[Material for this exercise]:
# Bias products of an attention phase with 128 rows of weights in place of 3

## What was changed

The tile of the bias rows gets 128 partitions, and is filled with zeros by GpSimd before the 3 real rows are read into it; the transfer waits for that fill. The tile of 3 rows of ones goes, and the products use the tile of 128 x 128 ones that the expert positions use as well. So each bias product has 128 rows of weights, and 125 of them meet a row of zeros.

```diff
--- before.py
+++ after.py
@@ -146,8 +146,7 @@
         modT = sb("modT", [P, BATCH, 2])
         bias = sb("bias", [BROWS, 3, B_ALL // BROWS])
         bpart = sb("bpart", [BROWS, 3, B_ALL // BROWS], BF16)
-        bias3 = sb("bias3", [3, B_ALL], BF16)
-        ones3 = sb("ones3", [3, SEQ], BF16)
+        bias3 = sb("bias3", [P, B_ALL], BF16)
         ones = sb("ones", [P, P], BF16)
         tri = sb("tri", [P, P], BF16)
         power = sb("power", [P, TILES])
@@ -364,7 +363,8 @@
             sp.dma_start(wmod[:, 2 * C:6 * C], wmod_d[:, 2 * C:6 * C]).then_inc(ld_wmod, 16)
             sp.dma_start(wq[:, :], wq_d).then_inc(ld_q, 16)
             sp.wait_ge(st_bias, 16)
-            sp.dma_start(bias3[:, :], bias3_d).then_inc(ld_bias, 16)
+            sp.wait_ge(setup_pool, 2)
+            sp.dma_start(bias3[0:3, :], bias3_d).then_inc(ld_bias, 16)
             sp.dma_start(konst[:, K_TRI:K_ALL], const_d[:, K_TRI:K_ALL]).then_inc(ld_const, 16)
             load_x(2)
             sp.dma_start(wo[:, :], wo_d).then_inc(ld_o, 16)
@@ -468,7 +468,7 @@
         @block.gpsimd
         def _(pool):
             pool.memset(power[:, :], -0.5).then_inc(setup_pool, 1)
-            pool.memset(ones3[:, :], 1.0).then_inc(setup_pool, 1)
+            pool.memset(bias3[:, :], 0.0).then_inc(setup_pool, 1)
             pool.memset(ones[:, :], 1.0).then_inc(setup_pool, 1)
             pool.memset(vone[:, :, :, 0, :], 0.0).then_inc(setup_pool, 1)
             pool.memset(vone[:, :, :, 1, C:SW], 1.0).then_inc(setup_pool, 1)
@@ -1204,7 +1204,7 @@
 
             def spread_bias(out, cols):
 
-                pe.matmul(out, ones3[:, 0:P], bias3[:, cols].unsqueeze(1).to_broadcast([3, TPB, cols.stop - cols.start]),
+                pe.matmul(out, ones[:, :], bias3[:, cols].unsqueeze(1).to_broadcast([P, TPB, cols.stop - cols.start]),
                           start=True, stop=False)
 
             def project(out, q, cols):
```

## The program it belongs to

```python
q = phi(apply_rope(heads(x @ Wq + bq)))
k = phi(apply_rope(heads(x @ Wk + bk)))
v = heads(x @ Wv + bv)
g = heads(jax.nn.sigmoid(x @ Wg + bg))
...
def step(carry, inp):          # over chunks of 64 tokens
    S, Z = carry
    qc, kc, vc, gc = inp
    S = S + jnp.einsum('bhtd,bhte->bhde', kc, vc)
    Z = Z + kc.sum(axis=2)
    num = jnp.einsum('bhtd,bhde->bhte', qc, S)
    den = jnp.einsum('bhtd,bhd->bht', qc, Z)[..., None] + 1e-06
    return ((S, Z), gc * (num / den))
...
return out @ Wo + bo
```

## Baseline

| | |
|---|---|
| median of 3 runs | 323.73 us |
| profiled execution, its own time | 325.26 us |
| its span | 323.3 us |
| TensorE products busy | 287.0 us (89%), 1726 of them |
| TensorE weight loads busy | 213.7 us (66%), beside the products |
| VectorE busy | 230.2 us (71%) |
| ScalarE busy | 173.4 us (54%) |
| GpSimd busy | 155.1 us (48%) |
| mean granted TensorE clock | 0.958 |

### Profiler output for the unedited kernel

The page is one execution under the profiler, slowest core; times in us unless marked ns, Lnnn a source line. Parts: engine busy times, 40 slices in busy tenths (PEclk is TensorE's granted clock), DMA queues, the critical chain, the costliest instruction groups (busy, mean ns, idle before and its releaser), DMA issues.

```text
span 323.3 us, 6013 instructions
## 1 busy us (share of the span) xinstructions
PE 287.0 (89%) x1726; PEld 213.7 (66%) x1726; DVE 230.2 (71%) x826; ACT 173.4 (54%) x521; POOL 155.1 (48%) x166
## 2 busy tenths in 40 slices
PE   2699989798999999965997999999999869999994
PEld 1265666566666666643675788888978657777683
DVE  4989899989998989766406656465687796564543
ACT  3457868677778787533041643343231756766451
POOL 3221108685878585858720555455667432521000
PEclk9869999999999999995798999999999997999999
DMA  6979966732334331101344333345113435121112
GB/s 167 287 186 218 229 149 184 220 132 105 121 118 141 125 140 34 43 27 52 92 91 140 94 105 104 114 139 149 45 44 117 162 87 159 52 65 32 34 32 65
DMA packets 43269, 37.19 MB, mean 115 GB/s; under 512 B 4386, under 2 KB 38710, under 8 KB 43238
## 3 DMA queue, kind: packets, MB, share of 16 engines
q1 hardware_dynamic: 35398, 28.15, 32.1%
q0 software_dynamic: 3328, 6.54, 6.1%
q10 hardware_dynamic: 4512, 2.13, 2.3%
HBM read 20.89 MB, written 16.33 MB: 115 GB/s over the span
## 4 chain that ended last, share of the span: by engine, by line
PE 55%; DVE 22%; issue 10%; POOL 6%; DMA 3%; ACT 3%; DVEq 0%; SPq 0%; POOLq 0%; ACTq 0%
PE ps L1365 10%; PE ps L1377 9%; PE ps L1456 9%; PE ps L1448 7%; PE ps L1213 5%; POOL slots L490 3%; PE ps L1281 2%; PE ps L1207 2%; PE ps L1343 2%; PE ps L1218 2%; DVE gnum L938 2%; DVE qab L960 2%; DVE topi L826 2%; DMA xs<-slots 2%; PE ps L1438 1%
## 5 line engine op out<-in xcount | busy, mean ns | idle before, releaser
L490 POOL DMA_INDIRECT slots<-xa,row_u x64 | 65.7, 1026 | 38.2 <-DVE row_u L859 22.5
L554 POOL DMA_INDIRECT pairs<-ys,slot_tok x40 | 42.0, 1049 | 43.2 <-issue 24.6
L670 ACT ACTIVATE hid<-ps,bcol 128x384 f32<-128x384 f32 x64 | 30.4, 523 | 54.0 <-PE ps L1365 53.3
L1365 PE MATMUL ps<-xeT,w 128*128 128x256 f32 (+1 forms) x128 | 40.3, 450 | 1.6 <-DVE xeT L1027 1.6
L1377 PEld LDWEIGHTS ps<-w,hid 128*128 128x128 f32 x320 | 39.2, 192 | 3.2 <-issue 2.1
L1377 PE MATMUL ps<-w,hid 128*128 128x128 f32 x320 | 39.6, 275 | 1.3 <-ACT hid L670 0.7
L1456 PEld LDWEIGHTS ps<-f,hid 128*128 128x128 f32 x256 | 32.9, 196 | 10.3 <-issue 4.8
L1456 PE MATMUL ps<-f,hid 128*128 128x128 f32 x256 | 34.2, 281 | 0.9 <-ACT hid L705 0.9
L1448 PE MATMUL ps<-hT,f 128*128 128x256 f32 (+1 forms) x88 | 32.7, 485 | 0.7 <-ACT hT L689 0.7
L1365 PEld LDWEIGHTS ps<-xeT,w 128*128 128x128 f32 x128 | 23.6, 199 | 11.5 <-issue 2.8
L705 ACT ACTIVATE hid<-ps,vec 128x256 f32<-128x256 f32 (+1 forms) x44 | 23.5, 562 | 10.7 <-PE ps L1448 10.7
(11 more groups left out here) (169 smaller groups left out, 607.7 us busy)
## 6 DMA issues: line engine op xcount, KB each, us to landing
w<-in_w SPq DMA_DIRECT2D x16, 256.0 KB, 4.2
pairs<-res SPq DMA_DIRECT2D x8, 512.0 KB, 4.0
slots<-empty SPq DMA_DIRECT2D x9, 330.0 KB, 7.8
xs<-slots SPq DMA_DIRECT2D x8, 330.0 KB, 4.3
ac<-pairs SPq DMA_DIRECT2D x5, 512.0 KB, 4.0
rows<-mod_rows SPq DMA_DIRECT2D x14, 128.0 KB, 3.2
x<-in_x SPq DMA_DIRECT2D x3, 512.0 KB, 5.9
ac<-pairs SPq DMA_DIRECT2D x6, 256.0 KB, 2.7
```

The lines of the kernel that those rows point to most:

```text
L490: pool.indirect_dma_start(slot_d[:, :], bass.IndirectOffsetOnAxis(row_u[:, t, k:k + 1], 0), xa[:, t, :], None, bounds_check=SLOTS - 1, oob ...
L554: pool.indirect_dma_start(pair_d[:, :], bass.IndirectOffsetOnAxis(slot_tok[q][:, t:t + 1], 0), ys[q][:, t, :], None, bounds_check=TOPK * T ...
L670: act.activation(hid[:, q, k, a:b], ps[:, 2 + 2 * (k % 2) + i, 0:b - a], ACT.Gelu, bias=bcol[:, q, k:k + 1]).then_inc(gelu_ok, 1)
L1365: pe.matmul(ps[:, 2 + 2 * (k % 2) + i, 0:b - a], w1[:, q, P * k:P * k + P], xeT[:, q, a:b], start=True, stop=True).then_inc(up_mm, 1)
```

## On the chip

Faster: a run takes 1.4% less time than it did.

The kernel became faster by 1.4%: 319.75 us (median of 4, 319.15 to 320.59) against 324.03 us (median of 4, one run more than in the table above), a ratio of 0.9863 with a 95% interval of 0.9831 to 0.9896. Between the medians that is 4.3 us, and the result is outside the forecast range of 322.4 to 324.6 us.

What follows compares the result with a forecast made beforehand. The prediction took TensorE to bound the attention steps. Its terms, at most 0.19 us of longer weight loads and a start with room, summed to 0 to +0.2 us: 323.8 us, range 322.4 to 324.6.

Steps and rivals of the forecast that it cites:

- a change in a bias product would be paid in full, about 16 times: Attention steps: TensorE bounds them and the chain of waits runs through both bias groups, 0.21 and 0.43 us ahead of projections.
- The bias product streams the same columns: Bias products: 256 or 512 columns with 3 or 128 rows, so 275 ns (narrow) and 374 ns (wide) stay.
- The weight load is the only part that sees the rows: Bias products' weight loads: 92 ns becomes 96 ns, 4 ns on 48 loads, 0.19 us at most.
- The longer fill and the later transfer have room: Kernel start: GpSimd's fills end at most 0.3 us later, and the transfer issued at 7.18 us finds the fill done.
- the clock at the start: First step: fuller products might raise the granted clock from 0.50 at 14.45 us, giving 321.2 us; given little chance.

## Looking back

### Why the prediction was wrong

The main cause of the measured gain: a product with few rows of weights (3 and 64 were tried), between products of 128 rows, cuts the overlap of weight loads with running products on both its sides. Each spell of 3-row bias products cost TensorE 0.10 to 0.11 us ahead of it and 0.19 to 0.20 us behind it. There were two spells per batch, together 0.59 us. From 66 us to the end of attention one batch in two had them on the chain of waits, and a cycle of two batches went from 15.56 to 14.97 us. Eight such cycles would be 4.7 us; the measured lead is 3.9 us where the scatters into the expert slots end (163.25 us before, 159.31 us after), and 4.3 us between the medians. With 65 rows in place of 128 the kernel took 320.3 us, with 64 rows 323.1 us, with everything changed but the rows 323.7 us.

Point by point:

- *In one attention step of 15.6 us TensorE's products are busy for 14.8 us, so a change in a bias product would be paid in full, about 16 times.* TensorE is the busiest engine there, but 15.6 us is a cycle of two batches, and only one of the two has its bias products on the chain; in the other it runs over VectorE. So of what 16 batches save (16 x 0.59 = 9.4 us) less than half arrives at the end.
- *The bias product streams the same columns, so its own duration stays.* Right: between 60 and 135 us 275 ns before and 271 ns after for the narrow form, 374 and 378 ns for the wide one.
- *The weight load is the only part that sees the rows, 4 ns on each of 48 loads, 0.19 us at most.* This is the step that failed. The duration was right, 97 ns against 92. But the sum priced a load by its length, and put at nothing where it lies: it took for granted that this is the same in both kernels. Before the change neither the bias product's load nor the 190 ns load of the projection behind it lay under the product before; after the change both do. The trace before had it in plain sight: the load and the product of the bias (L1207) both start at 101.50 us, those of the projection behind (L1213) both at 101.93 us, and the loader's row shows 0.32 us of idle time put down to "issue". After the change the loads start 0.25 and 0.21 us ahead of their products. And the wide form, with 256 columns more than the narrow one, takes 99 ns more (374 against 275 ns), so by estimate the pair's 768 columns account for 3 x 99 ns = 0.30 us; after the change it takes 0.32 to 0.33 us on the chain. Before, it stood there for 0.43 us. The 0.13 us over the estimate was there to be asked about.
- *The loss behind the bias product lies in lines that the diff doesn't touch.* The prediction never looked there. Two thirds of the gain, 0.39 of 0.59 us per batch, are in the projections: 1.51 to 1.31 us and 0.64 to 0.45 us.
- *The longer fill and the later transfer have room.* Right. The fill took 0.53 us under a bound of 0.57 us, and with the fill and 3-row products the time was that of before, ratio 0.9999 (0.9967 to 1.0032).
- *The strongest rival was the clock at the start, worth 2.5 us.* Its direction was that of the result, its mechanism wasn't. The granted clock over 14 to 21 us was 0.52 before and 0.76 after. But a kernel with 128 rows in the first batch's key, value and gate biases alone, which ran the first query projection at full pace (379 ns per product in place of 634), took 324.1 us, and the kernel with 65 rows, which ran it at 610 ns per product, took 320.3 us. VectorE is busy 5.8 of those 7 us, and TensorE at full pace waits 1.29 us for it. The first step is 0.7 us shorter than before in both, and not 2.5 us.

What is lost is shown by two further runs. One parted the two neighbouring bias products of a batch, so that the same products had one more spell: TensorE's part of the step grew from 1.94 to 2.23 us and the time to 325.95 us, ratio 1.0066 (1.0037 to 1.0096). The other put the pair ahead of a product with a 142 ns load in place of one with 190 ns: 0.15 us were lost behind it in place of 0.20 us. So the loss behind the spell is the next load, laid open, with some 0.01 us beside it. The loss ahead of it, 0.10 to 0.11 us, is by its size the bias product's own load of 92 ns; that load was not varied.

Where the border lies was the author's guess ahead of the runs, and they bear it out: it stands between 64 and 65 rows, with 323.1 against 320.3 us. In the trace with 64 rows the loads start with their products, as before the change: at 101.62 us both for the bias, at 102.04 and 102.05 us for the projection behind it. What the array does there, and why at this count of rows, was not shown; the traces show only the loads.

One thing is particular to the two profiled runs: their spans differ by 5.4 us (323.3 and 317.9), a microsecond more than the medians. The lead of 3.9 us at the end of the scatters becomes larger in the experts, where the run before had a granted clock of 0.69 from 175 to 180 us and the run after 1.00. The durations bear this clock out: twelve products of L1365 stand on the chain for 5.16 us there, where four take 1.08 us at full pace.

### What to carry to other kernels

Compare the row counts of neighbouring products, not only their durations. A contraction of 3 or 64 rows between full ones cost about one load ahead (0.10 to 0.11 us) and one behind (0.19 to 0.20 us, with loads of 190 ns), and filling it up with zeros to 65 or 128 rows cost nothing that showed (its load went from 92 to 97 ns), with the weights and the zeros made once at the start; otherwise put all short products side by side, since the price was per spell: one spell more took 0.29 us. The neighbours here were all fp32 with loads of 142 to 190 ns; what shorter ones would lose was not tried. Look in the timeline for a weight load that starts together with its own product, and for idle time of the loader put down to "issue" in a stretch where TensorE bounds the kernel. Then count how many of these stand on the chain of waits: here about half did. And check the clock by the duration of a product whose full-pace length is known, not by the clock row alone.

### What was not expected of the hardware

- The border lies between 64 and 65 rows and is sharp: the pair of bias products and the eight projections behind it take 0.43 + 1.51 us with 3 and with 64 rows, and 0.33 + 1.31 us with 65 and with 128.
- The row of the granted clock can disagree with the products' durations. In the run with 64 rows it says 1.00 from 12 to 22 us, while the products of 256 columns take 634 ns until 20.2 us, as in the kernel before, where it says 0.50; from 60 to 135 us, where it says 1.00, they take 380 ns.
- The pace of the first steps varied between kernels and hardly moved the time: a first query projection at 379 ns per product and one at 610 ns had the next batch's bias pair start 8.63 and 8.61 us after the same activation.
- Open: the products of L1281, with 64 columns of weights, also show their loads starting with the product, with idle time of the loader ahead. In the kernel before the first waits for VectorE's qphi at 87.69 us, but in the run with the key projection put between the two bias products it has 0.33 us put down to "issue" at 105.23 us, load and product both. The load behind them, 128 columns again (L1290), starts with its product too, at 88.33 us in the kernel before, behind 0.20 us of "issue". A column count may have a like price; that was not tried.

[What the task requires]: The answer must be a single number: the count of lines in the entries above that contain "forms".

[Completed exercise]: 3